Sometimes the questions raised by the answers discovered on central banking are even more confusing than the answers themselves. How is the truth kept so well concealed from everyone? Why do so many not think to inquire about the origin of money? Why didn't our teachers teach us about something so vital to our future? Is it accidental that such a significant subject is buried so deeply, or was it done on purpose? If that's the case, why? What more is being kept from us that we don't know about?
The Plague of Inflation
Inflation is stealthy, as are the rats that unleash its plague onto society. When central-bank policy reduces money's value, life grows significantly harder. Low-and fixed-income people can least afford the cost of living increase.
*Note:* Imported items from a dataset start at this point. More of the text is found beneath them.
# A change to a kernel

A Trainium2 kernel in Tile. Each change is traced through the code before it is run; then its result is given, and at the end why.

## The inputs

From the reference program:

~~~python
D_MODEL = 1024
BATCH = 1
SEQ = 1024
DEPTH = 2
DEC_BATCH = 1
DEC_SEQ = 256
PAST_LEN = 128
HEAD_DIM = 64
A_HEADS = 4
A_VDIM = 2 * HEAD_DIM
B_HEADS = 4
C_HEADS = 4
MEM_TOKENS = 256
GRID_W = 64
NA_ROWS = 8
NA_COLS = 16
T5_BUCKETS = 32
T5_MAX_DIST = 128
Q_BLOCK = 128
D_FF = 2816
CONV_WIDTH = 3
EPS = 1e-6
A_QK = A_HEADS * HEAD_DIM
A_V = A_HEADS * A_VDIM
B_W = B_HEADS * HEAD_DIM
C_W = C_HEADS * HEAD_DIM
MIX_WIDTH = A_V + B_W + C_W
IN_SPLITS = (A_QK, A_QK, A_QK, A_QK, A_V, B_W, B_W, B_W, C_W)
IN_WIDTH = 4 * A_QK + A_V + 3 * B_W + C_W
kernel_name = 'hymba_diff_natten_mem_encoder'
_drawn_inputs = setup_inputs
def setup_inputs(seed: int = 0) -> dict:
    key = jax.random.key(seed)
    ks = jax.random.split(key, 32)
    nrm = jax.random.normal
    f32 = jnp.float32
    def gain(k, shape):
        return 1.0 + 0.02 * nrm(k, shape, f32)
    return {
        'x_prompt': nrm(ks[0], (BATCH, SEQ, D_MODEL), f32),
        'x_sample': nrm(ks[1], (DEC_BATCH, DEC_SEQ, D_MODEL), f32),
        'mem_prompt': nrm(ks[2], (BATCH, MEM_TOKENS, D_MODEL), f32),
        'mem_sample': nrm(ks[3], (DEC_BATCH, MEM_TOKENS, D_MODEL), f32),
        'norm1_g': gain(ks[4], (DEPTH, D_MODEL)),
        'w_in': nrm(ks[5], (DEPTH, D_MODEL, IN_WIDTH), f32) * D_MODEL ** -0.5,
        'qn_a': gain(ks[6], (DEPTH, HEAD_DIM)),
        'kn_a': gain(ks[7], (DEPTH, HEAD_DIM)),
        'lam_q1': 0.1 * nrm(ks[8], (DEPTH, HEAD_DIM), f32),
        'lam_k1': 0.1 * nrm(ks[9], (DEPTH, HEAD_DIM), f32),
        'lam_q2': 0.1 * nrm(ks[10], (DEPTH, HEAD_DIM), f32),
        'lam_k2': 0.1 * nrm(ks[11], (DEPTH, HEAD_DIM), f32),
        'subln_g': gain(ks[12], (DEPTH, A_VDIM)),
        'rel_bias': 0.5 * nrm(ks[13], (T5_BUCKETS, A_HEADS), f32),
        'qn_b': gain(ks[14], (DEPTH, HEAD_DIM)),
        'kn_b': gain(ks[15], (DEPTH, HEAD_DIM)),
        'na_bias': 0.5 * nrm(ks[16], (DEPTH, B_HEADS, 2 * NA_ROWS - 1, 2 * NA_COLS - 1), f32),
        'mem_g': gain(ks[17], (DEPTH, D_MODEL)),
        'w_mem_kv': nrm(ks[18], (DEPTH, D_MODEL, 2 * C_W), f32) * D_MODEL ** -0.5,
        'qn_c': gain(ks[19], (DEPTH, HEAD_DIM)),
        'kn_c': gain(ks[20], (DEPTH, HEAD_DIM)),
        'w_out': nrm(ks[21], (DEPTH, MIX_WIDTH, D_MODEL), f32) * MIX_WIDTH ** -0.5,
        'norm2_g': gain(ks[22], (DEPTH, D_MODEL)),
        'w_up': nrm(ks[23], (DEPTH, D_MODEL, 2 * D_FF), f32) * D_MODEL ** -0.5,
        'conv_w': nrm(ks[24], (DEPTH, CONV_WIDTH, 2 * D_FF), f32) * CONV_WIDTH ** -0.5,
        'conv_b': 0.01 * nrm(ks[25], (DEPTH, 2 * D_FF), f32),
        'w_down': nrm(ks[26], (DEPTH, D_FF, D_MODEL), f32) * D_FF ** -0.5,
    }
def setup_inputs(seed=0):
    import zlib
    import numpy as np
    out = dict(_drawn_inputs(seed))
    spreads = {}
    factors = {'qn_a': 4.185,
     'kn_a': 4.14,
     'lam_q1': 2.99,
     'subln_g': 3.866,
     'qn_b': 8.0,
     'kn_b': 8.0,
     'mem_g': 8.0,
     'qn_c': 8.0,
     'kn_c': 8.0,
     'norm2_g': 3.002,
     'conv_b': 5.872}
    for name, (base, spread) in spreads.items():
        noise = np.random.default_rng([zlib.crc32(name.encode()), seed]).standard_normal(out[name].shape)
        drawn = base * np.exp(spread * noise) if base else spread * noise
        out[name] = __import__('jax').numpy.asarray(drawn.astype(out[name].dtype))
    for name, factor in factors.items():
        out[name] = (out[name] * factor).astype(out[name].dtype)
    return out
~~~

As a result, most people's savings evaporate, hindering their capacity to plan and care for themselves.
Even so, the government's central bank does more harm. Prices grow, but not predictably, as if "price levels" were real and not artificially constructed manifestations of past misallocation to begin with. What matters are relative costs and rates of interest as well, representing supply and demand in a free market. Market prices communicate overproduction and underproduction. Fed-conjured money floods the economy at certain times, changing relative prices differently than market-based money like Bitcoin. Misallocated wealth leads to chaos in production and planning that would have otherwise benefitted society.
Fed actions modify expectations, which leads to erroneous company and employee decisions after inflation ceases. When the Fed fears conditions are spiraling out of control, it applies the brakes. Then most individuals suffer from the recession, the result of government-distorted signals. Finally, the recession is used to justify more government initiatives, further distorting markets. Politicians' motto: "Never let a good crisis go to waste."
Can we hope lawmakers and the people who prosper from the Cantillon Effect give up power? What option do they have? Inflation and the ability to borrow allow our rulers to preserve constituents' support without explicit levies if no central bank existed. Without central banking, borrowing is constrained. Inflation is covert taxation, embezzlement, not armed theft. We contribute to government largesse, yet much of it evaporates. Most won't realize the state is responsible when they pay, like those who first felt the fever of the Black Death and shrugged it off.
Consider if the government fought decades-long battles using a direct tax. Would Americans support global involvement if the trillion-dollar military was a direct tax?
Bitcoin Poisons the Rats, Ends the Plague of Monetary Tyranny
Financial despotism can be terrible. It may come in the form of purposeful inflation, persecutory capital regulations, banking cartel defaults, or direct governmental expropriation. Unfortunately, these risks exist in practically every country around the globe.
Once the state is withdrawn from the monetary sector and loses the capacity to establish legal tender, it can only conduct legislative and enforcement activities that do not immorally influence a currency. For example, war taxes and domestic escapades can't be funded by debasing the currency.
Much like the Second Amendment is the ultimate protection of free individuals to avoid supreme political repression or early antibiotic treatments that can quell plague, a formidable tool is necessary to prevent State monetary domination. This responsibility has passed to an open-source protocol based on encryption and peer-to-peer computing. Bitcoin offers this protection as a decentralized, apolitical unit of account.
When plagued by rats, it's best to have a little poison on hand.